MBA Reapplicant mistakes

So the final emails have come in with the admission results and the one magical business school on your list has eluded you, despite the fact that you thought yours was far better than most in your circle. Heartbroken, you may spend a few days/weeks in denial and may even curse the schools for not having assessed your potential well.

Sooner or later though, if the MBA dream wasn’t a fleeting flavor-of-the-season for you, you’ll re-start your efforts. And that’s when you are likely to be bogged down by two conflicting schools of thought. One says – make a fresh start. Other pulls you back – history could repeat itself. You get torn and most of you would like to dissect what may have gone wrong.

In this quest, a self-assessment may come out cropper given the huge personal bias that most of us carry – which could be of the positive or negative variety.

Broadly speaking, as you plan your MBA reapplicant strategy, there are 4 variety of feedback you can muster. Let’s look at each one of them in a bit more detail and evaluate what should be your go-to savior.

1. Self-assessment

As hinted at above, this is usually the first resort and often a misleading one. The reason is because ‘philosophically’ speaking, no one would put in a sub-optimal application. Let me explain the philosophy bit here.

Hardly anyone would knowingly put in a bad application. If you had less time, you did what best you could. If you aren’t great at math, you did what best you could on the GMAT. The best here is a function of time and interest level really.

While some enlightened ones may know what may have gone wrong, several others would beat around the bush and curse yourself or the world. Easier said than done, but get out of this cursing rut sooner rather than later.

Remember, you did what best you could, given the circumstances at the time of the application. So instead of beating yourself up, try to take a more objective view of the situation and evaluate the circumstances that may have been favorable.

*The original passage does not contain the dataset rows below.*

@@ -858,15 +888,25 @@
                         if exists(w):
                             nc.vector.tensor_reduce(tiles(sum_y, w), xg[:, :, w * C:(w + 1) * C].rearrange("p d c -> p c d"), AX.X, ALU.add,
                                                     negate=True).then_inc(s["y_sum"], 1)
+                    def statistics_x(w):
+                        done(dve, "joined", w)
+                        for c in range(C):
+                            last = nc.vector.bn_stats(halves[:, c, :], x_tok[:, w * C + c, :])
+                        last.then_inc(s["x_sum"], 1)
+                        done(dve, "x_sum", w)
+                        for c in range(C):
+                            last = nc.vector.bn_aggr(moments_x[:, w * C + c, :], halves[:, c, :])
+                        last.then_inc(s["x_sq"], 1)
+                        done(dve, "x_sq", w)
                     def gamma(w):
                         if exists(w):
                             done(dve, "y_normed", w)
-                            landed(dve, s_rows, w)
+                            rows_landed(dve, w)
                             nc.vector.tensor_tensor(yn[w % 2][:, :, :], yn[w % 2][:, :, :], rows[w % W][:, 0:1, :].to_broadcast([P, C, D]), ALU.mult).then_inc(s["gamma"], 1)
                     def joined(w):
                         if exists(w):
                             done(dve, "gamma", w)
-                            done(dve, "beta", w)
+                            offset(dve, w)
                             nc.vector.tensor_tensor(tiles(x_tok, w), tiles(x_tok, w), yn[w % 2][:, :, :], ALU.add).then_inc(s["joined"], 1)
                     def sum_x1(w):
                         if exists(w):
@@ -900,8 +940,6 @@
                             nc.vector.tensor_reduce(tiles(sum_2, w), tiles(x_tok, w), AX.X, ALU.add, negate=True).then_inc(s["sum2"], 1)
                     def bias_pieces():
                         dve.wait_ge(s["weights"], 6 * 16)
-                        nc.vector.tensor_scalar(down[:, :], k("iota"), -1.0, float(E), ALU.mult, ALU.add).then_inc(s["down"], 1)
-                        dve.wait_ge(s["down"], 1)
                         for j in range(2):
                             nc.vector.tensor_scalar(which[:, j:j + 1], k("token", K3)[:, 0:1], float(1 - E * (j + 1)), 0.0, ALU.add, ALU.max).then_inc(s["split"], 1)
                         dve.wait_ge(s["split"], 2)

Did you start the process too late leaving little time for soul searching? Did you rely purely on internet search to understand what a school offers? Were you aiming too high? Did you project your differentiators well? Start with some of these questions on the journey of self-discovery.

Even though the temptation is high to take external help, bear in mind that this you are your best friend/guide. So spend sufficient time in this aspect before you move to the other sources.

2. The F-network

No, we aren’t talking about the likes of UTV or Balaji Films here; neither are we asking you to go watch Fashion TV!

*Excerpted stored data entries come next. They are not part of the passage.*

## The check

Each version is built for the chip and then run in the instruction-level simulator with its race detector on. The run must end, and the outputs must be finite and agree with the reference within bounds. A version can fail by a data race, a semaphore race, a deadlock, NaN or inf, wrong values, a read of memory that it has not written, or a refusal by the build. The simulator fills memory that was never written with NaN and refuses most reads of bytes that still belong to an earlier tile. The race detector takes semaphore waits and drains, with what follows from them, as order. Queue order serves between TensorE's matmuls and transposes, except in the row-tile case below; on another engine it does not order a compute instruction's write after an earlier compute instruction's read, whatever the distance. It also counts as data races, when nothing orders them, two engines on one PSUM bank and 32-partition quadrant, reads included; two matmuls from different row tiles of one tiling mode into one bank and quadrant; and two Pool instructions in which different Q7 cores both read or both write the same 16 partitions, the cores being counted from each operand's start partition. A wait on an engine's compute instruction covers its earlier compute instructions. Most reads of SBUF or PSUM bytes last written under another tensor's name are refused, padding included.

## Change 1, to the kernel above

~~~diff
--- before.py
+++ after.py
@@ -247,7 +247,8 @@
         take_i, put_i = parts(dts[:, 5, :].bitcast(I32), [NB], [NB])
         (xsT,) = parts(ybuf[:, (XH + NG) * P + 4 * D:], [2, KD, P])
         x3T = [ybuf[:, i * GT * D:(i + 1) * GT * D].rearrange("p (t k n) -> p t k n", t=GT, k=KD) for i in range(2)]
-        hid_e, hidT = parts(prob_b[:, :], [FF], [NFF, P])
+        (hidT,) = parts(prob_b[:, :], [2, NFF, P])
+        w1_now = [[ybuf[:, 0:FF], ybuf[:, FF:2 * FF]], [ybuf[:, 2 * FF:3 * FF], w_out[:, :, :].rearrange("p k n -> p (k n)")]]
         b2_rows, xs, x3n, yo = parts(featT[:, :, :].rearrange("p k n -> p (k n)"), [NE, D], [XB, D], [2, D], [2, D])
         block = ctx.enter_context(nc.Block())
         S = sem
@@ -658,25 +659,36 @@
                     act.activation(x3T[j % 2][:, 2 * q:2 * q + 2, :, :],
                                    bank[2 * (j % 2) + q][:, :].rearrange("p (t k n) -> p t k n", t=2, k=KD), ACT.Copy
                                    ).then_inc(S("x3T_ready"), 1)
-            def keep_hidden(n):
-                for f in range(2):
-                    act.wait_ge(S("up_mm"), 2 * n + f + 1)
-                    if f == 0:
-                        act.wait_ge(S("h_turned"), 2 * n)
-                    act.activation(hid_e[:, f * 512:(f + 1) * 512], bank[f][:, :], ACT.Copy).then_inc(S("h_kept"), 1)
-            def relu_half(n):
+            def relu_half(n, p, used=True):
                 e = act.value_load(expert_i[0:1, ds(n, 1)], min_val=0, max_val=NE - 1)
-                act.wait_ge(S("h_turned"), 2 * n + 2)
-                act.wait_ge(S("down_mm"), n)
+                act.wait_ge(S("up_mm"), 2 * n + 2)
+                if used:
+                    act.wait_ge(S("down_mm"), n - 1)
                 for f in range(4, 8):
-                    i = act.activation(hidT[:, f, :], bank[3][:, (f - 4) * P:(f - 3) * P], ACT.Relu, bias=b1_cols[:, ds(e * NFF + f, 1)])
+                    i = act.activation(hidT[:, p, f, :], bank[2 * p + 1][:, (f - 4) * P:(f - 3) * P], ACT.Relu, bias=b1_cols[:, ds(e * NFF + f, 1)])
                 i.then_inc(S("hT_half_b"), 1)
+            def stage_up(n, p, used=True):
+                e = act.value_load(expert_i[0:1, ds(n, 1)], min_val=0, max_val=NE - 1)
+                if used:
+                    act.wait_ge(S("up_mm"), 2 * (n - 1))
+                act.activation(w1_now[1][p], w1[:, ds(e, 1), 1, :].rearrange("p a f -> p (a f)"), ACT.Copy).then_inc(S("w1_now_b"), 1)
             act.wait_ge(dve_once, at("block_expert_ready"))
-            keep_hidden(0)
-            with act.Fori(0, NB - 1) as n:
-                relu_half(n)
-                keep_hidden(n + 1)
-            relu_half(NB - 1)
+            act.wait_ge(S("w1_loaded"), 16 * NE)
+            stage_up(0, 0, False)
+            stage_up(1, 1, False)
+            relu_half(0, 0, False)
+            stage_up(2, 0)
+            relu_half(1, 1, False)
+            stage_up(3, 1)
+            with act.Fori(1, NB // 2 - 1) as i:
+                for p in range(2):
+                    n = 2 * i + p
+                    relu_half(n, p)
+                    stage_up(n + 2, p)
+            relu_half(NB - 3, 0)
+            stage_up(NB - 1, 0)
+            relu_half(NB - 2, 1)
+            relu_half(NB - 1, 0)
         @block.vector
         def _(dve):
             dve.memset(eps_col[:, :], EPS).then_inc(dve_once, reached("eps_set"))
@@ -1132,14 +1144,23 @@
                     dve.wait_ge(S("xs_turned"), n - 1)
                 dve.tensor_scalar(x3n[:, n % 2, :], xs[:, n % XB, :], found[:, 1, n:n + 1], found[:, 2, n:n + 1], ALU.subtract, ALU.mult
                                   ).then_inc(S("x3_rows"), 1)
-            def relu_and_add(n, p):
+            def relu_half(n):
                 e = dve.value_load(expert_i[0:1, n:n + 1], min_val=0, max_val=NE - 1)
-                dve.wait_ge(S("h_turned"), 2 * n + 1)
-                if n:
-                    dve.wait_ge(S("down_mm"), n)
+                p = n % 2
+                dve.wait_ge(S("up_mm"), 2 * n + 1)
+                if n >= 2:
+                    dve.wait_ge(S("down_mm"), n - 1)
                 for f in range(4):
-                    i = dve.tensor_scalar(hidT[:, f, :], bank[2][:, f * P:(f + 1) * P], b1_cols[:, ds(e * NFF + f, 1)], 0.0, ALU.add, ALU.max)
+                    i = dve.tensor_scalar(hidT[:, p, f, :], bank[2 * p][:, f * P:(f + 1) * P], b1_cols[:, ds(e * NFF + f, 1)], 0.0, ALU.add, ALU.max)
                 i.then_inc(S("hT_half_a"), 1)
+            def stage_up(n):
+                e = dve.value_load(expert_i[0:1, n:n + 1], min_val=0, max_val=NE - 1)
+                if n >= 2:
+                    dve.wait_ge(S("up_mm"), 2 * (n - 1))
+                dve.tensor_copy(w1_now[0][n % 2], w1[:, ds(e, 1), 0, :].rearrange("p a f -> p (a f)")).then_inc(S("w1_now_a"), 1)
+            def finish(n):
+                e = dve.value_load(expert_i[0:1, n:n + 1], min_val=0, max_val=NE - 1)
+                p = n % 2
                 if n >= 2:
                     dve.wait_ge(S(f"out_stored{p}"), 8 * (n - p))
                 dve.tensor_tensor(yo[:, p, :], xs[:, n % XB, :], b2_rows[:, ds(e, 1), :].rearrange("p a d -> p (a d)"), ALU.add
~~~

This is the Friends and Family network. In times of happiness and in times of distress, this is the bedrock of your life. So why keep them out for a thing that has the potential to change the person you are?

While it is prudent to take suggestions, be discerning here. Just because a friend made it to Ivy league doesn’t mean he knows what it takes for a general candidate or more importantly, what it would take for you to get in.

So how do you decide what to believe in?

The answer is – you don’t. The best you can do is try and gather multiple data points and not just one. And instead of relying on say your uncle who may be a corporate CEO but has no idea of how the admissions process works, try to hunt for those who have experienced it.

In essence, try and avoid random data points; quality, not quantity is the key here.

3. From the horse’s mouth

Though the analogy is a crude one, the horse in this case is the business school in question. Since they are the ones who rejected you, why not ask them what more do they want (Top reasons why you got an MBA rejection letter)? Though that’s a bright idea and could be your cheat sheet to success, the story here is pretty bleak unfortunately.

But I got an email personally addressing me saying that I missed by a whisker and that I should definitely reapply you say? Surely, the admissions committee can’t be bluffing or lying here?

Well, to give them the benefit of doubt, they are not.

But just go out and if you can, compare your email with another unfortunate soul like yourself and you’ll see the assembly line spewing the emails out in motion. Nearly all schools use a standard template to send out the rejection news.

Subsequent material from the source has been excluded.